Położenie nad Mozelą również jest atrakcją turystyczną, gdyż turyści udają się na rejsy licznymi statkami. Kolejną atrakcją są szlaki wędrowne, z których rozciągają się śliczne widoki.

To, co mi się w moim mieście za bardzo nie podoba, to wąskie uliczki. Dużo ulic jest jednokierunkowych. Trudno jest się z kimś minąć. Żeby jeździć tu na rowerze, trzeba mieć wprawę.

Podoba mi się, że jest tu spokojnie, cicho i czysto.

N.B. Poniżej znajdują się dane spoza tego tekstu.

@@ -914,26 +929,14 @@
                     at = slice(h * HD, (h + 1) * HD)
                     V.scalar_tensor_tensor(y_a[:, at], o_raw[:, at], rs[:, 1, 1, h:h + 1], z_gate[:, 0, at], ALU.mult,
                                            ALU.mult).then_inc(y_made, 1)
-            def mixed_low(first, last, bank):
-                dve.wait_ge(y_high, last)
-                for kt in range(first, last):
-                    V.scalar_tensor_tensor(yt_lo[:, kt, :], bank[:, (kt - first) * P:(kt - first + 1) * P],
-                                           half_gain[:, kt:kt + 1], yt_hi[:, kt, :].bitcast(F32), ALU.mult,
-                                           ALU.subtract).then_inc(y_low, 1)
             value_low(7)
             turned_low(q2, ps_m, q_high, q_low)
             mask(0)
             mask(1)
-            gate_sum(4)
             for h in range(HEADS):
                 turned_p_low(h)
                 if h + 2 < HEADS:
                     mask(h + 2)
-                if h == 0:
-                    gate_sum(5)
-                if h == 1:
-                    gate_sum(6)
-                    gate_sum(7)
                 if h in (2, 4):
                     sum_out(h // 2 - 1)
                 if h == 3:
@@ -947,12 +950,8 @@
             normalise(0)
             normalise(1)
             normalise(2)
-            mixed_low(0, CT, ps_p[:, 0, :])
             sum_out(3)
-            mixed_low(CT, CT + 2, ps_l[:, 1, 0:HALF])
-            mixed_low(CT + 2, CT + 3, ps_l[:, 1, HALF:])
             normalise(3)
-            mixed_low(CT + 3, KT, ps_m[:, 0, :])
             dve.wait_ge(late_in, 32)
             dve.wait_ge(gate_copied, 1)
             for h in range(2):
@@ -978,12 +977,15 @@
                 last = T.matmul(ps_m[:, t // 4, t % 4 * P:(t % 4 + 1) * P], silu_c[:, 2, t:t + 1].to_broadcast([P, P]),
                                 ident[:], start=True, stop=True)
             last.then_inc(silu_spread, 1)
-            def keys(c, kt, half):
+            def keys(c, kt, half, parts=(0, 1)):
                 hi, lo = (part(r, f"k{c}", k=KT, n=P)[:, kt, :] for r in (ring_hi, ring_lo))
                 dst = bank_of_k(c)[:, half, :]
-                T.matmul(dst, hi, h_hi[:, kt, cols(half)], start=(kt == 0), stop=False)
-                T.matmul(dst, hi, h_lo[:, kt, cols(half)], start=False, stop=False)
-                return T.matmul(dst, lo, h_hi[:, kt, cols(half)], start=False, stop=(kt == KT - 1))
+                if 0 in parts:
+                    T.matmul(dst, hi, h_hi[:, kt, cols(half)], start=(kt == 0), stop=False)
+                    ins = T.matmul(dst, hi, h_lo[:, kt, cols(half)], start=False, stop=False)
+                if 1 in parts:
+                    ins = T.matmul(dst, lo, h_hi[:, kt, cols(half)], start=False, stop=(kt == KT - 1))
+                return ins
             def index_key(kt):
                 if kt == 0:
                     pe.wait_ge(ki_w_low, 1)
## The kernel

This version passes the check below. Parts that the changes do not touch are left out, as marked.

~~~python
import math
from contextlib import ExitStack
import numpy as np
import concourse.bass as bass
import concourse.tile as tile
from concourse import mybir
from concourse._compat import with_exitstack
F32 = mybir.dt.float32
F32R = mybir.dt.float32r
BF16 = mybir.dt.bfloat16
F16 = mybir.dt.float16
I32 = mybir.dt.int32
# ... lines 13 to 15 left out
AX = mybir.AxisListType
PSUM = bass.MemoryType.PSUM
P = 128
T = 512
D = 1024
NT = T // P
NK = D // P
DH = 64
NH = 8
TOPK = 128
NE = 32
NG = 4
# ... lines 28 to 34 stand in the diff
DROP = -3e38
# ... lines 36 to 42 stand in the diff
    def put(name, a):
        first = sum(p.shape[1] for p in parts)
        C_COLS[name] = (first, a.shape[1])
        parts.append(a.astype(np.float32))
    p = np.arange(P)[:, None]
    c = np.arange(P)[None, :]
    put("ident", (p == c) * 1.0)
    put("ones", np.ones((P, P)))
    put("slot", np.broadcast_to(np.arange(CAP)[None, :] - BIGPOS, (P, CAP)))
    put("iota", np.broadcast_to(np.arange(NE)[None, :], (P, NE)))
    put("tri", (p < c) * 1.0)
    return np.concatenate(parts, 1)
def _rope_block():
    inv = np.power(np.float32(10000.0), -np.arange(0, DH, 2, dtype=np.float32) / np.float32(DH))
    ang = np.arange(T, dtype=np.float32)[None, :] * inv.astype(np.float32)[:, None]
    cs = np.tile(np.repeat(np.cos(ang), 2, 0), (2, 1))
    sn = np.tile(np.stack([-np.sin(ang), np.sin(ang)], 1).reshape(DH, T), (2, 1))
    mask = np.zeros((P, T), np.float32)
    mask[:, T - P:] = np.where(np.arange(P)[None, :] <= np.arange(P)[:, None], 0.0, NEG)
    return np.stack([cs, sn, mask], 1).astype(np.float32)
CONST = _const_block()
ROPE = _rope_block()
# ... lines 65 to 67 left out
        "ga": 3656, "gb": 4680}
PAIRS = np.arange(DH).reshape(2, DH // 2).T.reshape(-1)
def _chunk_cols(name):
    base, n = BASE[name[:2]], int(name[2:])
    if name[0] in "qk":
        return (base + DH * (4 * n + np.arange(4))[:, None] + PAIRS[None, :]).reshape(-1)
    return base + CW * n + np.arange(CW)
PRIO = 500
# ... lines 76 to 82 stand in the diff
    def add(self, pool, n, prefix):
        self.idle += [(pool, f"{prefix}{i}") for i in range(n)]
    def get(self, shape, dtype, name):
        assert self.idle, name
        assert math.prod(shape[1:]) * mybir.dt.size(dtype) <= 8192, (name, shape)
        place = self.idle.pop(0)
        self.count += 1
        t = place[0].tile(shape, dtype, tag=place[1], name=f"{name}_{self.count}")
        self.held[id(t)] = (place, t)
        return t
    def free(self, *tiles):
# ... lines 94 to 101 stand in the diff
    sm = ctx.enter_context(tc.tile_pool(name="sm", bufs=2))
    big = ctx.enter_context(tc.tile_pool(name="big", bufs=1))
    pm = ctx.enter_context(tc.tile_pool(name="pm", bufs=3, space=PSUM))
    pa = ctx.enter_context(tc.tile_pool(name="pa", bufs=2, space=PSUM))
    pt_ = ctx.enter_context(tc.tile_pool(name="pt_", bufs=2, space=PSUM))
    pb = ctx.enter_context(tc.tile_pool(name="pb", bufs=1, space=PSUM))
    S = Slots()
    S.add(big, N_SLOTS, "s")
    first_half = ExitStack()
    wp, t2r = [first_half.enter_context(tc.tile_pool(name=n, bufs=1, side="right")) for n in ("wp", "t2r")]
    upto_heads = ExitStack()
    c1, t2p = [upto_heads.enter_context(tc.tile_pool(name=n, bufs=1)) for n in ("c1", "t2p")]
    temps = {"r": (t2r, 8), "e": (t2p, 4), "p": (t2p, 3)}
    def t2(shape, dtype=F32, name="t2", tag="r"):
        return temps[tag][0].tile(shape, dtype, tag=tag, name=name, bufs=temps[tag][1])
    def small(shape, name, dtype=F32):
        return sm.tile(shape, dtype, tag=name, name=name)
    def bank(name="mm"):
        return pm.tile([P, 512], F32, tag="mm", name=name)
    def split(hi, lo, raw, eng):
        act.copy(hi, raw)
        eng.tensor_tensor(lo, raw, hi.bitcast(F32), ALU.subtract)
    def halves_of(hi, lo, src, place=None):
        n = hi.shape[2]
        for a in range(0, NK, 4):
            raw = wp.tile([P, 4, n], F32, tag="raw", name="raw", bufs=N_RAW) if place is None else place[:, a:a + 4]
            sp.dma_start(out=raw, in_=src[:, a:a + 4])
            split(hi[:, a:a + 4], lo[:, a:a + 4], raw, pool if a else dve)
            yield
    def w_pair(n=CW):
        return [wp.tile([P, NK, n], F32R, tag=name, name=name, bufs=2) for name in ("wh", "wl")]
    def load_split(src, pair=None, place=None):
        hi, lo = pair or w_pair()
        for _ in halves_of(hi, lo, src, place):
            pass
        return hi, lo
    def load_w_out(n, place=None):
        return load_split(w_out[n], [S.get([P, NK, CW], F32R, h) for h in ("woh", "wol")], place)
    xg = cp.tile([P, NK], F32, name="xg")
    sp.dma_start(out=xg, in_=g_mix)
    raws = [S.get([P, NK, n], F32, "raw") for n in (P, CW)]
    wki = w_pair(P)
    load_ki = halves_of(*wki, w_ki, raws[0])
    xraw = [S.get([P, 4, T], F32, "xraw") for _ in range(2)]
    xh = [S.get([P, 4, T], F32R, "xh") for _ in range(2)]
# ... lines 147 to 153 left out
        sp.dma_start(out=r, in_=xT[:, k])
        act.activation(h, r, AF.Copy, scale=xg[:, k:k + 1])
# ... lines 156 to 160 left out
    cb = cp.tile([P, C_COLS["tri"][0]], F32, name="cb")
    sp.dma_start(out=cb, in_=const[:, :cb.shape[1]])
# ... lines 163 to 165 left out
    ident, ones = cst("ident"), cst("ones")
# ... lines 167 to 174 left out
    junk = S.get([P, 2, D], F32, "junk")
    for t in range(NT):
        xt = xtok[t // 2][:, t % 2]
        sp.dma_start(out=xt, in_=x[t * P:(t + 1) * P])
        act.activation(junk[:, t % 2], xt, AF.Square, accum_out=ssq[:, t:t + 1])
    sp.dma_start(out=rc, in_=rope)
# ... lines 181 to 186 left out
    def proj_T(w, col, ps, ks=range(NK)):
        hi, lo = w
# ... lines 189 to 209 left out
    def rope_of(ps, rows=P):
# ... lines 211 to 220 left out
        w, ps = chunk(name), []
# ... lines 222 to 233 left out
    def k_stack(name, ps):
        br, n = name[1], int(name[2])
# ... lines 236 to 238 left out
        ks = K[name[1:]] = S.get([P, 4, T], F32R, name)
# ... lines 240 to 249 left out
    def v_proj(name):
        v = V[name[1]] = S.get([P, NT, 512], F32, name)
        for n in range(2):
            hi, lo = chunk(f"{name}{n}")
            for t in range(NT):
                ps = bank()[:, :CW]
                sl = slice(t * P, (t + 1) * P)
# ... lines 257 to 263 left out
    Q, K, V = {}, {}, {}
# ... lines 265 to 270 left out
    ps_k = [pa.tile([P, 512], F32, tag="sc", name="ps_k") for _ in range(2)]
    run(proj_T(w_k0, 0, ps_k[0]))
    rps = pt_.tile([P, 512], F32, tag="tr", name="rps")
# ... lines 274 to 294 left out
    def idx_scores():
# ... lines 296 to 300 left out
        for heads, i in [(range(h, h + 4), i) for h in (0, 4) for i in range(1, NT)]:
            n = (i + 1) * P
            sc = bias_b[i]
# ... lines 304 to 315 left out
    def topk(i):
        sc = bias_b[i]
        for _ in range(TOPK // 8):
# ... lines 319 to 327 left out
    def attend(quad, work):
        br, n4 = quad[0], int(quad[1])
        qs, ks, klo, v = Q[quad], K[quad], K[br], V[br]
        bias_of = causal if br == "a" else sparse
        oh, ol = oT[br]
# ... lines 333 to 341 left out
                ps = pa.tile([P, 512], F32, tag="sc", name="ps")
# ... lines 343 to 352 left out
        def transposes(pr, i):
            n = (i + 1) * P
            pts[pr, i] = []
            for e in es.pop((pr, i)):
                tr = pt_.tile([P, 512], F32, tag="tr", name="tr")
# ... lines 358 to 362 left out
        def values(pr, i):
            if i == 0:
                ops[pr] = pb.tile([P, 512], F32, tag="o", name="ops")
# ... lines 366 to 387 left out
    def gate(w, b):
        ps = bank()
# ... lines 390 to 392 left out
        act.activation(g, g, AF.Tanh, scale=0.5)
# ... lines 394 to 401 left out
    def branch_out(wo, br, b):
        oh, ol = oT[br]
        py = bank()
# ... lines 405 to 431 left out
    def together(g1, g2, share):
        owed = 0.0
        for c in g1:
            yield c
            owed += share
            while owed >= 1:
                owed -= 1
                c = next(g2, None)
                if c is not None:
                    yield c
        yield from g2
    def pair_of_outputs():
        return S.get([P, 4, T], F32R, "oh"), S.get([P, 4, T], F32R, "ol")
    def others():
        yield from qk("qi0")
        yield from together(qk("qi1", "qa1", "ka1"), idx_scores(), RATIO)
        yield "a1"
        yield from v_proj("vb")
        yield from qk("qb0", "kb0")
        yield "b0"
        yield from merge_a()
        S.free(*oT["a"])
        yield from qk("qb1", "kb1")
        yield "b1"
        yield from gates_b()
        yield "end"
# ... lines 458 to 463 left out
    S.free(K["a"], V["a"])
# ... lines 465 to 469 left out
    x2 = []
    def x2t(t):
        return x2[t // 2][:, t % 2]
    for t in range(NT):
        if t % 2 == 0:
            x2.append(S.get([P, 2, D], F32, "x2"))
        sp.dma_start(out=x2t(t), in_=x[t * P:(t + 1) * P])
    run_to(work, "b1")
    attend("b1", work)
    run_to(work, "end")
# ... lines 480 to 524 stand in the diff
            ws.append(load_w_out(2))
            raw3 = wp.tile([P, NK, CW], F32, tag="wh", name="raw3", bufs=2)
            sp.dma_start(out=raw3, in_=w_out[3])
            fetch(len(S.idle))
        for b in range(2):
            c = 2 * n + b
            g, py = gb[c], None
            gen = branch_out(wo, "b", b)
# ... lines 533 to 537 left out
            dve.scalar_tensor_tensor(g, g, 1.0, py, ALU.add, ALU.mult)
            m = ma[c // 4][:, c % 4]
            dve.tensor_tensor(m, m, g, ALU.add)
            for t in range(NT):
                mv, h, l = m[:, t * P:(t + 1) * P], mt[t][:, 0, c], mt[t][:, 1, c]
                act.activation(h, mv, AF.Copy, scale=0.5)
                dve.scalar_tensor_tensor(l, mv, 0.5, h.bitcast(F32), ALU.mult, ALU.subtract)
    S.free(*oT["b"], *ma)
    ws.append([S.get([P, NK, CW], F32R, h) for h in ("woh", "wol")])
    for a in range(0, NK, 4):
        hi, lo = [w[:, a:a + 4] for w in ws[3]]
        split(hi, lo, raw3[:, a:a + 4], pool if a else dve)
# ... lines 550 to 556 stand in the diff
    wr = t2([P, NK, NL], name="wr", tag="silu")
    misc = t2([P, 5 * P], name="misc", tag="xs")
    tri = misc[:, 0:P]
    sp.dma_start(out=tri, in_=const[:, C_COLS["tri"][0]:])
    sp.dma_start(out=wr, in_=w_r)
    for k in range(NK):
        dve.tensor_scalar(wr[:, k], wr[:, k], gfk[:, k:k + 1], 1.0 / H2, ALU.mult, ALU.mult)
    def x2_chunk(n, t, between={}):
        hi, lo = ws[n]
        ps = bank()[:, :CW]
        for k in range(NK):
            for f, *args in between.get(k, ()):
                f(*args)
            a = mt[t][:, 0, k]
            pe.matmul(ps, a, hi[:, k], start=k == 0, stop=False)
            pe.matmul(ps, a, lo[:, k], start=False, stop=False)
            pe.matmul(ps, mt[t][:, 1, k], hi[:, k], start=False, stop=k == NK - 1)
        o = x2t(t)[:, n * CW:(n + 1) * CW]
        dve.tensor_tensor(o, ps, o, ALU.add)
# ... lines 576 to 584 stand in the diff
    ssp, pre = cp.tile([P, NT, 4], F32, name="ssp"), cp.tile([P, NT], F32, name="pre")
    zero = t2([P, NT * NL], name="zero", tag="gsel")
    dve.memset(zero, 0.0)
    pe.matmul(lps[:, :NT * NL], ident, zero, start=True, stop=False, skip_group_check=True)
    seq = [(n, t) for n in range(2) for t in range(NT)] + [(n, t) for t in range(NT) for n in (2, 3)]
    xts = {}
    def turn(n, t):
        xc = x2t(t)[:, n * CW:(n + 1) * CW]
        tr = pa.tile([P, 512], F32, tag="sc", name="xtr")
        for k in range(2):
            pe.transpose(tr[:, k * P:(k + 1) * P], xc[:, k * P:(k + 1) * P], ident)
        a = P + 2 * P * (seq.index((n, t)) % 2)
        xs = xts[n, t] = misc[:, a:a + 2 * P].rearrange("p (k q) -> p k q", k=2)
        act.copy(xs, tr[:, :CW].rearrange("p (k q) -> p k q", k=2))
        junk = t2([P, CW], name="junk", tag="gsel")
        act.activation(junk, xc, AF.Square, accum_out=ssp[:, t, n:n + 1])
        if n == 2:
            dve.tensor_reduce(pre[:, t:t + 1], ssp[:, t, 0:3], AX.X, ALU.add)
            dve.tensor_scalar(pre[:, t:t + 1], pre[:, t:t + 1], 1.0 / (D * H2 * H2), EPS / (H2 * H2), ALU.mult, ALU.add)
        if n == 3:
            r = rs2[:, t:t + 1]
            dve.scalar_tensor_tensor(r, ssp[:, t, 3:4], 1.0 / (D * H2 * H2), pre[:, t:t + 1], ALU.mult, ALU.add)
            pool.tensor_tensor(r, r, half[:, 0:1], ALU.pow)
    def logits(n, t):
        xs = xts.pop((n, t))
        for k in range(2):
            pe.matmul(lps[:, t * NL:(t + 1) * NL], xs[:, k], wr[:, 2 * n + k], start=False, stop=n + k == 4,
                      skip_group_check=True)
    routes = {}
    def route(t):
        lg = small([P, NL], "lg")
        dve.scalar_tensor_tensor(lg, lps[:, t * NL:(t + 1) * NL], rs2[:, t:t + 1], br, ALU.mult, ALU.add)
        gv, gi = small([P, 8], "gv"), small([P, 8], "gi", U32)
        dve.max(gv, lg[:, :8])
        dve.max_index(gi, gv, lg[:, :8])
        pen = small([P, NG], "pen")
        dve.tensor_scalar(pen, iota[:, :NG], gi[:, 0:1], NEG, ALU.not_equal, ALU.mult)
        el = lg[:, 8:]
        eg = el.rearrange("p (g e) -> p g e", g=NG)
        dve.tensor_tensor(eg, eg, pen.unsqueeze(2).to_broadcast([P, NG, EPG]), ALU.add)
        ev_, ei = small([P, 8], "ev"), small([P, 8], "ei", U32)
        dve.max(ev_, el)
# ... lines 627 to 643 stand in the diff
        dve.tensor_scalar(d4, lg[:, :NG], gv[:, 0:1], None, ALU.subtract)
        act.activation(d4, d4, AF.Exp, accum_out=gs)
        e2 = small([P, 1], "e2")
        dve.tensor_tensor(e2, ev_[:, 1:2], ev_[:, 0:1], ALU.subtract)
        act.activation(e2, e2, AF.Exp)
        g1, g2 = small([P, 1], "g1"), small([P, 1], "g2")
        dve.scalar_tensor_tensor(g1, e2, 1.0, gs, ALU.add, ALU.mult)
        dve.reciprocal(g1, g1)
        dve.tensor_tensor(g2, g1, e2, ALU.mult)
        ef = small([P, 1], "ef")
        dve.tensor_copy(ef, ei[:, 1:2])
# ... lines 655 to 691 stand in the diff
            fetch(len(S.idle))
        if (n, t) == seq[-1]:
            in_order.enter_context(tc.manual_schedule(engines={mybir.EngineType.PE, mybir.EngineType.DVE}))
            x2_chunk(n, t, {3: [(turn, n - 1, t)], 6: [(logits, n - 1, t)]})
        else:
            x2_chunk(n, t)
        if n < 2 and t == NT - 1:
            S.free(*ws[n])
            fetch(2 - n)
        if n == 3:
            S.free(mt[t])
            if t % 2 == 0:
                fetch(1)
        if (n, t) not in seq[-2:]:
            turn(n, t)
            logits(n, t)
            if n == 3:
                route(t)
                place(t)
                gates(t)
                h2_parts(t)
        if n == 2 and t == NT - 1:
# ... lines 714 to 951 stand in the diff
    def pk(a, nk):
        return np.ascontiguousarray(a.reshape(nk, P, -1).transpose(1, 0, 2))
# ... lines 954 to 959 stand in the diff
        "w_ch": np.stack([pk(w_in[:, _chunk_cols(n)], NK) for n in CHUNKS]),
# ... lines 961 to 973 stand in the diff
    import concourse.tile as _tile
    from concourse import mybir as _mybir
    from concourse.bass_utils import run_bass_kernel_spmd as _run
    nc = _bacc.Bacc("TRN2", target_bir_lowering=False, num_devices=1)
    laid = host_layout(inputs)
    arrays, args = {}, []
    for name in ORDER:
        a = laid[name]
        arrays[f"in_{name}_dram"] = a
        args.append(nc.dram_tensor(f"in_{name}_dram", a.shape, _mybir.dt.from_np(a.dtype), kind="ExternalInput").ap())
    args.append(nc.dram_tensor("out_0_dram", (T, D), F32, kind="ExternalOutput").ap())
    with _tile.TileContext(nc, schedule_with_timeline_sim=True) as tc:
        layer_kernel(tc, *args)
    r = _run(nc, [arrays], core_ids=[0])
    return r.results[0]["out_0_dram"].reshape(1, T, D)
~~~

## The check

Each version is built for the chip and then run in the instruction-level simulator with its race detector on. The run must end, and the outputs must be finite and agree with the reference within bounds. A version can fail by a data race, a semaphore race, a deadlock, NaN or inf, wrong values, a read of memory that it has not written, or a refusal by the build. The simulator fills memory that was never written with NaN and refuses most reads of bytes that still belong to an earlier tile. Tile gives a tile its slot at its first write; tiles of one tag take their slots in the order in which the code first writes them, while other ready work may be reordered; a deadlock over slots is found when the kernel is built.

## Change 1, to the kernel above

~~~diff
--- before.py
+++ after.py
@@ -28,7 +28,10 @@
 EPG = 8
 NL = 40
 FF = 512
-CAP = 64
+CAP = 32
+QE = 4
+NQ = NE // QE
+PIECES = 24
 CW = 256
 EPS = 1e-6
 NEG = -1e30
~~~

Moje miasto ma liczne zabytki, przede wszystkim śliczne budynki w stylu secesyjnym oraz ruiny zamku. Wiele restauracji mieści się w zabytkowych piwnicach. W miejscowościach nad Mozelą jest wiele zamków (tzw. „Burgromantik”).

 

Traben-Trarbach. Pierwsza porcja

Traben-Trarbach. Pierwsza porcja

Dzisiaj przedstawiam pierwszą część zdjęć mojego miasteczka, w którym mieszkam od 3 lat (aż trudno w to uwierzyć!). Żeby je polubić, trzeba je dobrze poznać, bo jest bardzo specyficzne. Bardzo je lubię, ale równocześnie wiele rzeczy mnie denerwuje. Oczywiście napiszę na ten temat coś więcej. Gdybym tylko miała czas, to zrobiłabym to dzisiaj, ale jak zwykle mam robotę.

Traben-Trarbach leży w landzie Nadrenia-Palatynat (Rheinland-Pfalz), w pd.-wsch. Niemczech. Niedaleko mamy do Luksemburga i do Francji. Miasteczko położone jest nad Mozelą. Od rzeki wiele tu zależy. To ona dzieli miasto na pół – stąd nazwy Traben i Trarbach. Ja mieszkam w Trarbach.

Zdjęcia te zostały zrobione przeze mnie 2 lata temu. Od tamtego dnia nie miałam czasu zrobić nowych, ale niewiele się tu zmieniło. W oczy na pewno rzuca się ta bajkowa okolica, w jakiej mieszkam. Tak, czasem czuję się jak bohaterka powieści. Szanse, że kiedyś ukaże się jakaś powieść o mnie, są jednak nikłe, gdyż nie mam czasu na jej napisanie. Może po mojej śmierci ktoś odkryje jednak mój pamiętnik, no ale do tego czasu to jeszcze z 70 lat upłynie, bo zamierzam długo żyć, żeby się ze wszystkim wyrobić. Dobrze, do dzieła więc. Moje miasteczko jest bardzo ciekawe, kiedyś był tu nawet Goethe, o czym na pewno napiszę. Lubię obecną tu wszędzie naturę. Położenie w dolinie rzeki między wzgórzami jest cudowne. Nawet w centrum miasta słychać śpiew ptaków, wszędzie są drzewa, a wieczorem można zobaczyć na wzgórzach dziki, które wcale nie boją się ludzi (ale ludzie ich tak).

Na pewno opublikuję zdjęcia z ciekawych miejsc w Niemczech i w Luksemburgu, które odwiedziłam.